Eventually reach the (useful) conclusion that in a frictionless system like this, the incoming angle equals the outgoing angle.
5. Practice
Screengrab a few more scenarios like #1 above and have them determine where the ball will end up. Ideally, you’ll have the answer videos queued up so that the question of correctness isn’t answered by the authority figure in the room, rather by the world itself.
6. Play the game again.
Are scores higher or lower? Does an appreciation of the math undergirding the game even matter? Does it matter if it matters?
7. Iterate
Gimme Friction beats out Taberinos and the usual miniature golf-style application of this concept because, eventually, you’re firing cannon balls
8. More practice.
Good questions here include:
“Is it possible to hit all three targets?”
“What cannon angles are ‘safe’?”
9. Extensions
Can you imagine the exceptional grasp of coordinate geometry, trigonometry, and vector math it took to program this game? We haven’t even gone into the way the cannon ball slides to a stop and then expands until it reaches a boundary.
So lay a coordinate grid over a screenshot. The only variable here is the angle of the cannon. If a student could develop an algorithm to describe the final position and size of the first shot fired for every angle from -90° to 90°, I’d assign her an A for the first semester of Trigonometry, no hesitation.
20 Comments
Steven Peters
April 5, 2010 - 10:35 am -I can’t help but think of curling when I see this game, although having a fixed initial speed does change the gameplay drastically.
Since the gameplay is physics-based, with collisions (elastic I think) and friction opposing the velocity of the cannon ball, I can imagine this game being useful in a physics class. With regard to safety, the ball basically travels a fixed distance before stopping (if the collisions are elastic). Thus, you would have to search over the different input angles for resulting paths that are long enough without bouncing back to the bottom. It kind of seems like a ray-tracing problem in that sense. It could also fall under the category of “path planning” which is useful for determining the path of mobile robots. Perhaps you could imagine the ball as a roomba that drives around bouncing off things (they actually have a more random algorithm than that).
Nice catch, Dan.
grace
April 5, 2010 - 5:28 pm -I would have loved a lesson like this in my Geometry class! It also reminds me of countless practice problems in the physics class I took in high school. Thanks for sharing.

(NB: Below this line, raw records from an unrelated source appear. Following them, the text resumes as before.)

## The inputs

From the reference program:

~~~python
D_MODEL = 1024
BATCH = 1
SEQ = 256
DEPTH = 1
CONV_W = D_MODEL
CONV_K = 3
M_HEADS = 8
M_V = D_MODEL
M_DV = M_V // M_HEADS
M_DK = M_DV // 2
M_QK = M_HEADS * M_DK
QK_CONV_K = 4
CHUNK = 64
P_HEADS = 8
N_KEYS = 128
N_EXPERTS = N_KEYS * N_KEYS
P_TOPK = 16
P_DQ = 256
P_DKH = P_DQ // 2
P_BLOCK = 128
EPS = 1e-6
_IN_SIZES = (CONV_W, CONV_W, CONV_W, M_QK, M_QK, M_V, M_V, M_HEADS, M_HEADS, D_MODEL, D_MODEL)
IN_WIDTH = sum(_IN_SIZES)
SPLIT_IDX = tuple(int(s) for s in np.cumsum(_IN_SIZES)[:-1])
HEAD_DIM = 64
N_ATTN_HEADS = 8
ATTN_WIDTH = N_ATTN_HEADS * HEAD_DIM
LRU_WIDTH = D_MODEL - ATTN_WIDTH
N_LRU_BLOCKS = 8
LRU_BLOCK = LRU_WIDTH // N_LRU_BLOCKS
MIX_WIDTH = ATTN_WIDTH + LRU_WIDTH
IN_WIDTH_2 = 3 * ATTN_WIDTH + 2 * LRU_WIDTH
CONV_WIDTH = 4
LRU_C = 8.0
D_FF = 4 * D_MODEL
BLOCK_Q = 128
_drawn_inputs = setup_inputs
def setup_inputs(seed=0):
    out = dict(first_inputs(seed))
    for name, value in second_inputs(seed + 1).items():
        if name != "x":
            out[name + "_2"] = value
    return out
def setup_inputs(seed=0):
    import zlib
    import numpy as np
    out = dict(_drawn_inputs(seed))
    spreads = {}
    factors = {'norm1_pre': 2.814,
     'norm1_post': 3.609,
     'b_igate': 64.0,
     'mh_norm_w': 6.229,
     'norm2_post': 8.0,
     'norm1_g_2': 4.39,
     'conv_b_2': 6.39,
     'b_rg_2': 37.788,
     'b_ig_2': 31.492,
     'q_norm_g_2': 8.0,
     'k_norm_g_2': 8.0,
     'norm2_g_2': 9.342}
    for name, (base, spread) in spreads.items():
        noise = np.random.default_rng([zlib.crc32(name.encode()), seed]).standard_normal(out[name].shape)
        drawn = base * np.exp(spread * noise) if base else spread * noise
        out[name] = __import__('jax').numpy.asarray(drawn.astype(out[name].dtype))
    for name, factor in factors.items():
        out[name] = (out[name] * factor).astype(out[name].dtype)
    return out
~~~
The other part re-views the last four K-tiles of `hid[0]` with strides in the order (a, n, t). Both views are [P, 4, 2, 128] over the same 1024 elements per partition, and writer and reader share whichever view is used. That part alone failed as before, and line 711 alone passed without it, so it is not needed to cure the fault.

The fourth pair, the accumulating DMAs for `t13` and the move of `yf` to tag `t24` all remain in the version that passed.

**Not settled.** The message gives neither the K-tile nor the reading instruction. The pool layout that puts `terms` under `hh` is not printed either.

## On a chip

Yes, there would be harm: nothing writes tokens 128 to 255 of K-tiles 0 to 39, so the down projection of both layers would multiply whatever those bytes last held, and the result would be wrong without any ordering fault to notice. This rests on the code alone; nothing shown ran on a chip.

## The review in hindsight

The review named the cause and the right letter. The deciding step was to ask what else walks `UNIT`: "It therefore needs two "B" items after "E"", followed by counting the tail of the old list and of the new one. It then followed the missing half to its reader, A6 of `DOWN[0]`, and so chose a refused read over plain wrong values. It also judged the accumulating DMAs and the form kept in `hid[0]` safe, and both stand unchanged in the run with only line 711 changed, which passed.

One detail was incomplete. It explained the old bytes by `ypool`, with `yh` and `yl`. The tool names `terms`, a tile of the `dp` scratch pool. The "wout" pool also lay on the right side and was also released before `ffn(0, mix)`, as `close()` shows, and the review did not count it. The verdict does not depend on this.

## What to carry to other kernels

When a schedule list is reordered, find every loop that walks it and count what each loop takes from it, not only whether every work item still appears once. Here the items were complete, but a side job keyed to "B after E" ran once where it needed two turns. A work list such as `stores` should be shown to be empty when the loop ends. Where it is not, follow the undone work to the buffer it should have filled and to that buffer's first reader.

I think your questions are some of the most powerful elements of your lessons in that they’re provocative and compelling, yet clearly focused on the objective and the topic at hand rather than just being fuzzy or purely exploratory– this is often a difficult balance to strike, particularly in extension questions when it’s so tempting to just have students do the worksheet or otherwise practice. If students don’t respond right away to something like “is it possible to hit all three targets,” to what extent do you scaffold by breaking that down into more manageable chunks? I’d love to hear both your theoretical answer– what you believe, on principle– and your practical answer– what you actually find yourself doing– if they’re different!

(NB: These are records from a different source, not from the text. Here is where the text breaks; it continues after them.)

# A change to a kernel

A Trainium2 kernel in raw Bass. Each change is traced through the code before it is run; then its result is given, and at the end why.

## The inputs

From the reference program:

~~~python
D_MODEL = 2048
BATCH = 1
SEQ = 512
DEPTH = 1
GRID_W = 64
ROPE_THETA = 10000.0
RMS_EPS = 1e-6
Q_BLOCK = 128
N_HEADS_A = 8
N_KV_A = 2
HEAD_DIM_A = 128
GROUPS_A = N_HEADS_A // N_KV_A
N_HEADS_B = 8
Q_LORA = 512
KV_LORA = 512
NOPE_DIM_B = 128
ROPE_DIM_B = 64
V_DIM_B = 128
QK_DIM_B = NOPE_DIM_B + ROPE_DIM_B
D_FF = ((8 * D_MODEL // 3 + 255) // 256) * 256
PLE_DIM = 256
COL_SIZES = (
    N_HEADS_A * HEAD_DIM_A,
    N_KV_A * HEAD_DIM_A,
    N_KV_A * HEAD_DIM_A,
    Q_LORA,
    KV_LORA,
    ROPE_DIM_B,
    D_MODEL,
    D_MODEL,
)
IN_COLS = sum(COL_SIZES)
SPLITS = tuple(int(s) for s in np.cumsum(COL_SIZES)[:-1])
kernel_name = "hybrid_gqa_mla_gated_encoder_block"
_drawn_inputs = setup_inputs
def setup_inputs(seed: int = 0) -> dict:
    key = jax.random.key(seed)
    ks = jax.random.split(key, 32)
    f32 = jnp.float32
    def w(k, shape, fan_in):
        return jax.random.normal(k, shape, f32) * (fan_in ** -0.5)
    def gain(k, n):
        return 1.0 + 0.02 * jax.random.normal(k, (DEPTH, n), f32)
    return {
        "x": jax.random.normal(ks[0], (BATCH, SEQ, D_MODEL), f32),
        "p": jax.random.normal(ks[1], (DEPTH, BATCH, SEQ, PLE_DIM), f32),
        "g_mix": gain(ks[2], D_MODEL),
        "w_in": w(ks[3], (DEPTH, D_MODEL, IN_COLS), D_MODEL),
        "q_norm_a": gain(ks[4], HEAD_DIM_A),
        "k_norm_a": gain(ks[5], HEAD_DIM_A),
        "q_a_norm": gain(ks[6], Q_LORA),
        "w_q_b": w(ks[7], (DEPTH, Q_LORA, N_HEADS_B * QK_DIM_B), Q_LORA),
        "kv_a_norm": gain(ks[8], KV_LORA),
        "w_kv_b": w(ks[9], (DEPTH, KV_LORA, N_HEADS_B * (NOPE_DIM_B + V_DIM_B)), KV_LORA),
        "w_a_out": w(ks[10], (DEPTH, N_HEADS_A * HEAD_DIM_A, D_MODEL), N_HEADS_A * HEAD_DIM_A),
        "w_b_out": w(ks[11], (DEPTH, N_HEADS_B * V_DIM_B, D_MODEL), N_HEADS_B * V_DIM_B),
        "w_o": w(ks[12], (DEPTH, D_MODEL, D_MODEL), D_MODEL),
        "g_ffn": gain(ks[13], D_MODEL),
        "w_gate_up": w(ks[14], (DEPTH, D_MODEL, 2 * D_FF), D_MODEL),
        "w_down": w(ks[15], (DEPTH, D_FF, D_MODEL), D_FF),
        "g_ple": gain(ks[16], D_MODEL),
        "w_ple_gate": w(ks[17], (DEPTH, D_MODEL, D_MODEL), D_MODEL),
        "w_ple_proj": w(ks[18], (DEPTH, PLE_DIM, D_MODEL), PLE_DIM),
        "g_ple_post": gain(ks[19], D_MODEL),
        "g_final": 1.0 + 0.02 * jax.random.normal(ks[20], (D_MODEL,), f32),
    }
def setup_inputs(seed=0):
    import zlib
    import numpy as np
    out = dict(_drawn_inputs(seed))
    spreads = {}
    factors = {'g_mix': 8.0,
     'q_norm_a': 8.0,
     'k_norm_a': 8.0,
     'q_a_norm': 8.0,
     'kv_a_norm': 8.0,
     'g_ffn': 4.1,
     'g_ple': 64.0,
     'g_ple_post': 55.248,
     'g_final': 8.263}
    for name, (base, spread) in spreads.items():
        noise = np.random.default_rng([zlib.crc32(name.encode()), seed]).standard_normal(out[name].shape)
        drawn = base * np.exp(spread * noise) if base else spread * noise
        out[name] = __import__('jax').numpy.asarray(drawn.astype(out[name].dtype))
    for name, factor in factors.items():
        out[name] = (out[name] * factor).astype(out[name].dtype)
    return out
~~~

And your footnote made me laugh out loud.
Dan Meyer
April 7, 2010 - 9:32 pm -At this point it’s all theoretical, since I haven’t taught the lesson, but I’ll try to flex my imagination here.
I’m pretty sure my remedial students would say “I dunno.” to the “Is it possible to hit all three targets?” question. I would ask the student to play. Pick a point on the first circle. What will happen when you shoot there? How do you want to adjust? Is that better? How do you know? Could you make your shot even better? Okay, now see where it hits the second target. Etc.
I can imagine a lot of great conversations. Most of them, I think, would prioritize “play” over “correctness.” They’d also define errors not as failure but as valuable information.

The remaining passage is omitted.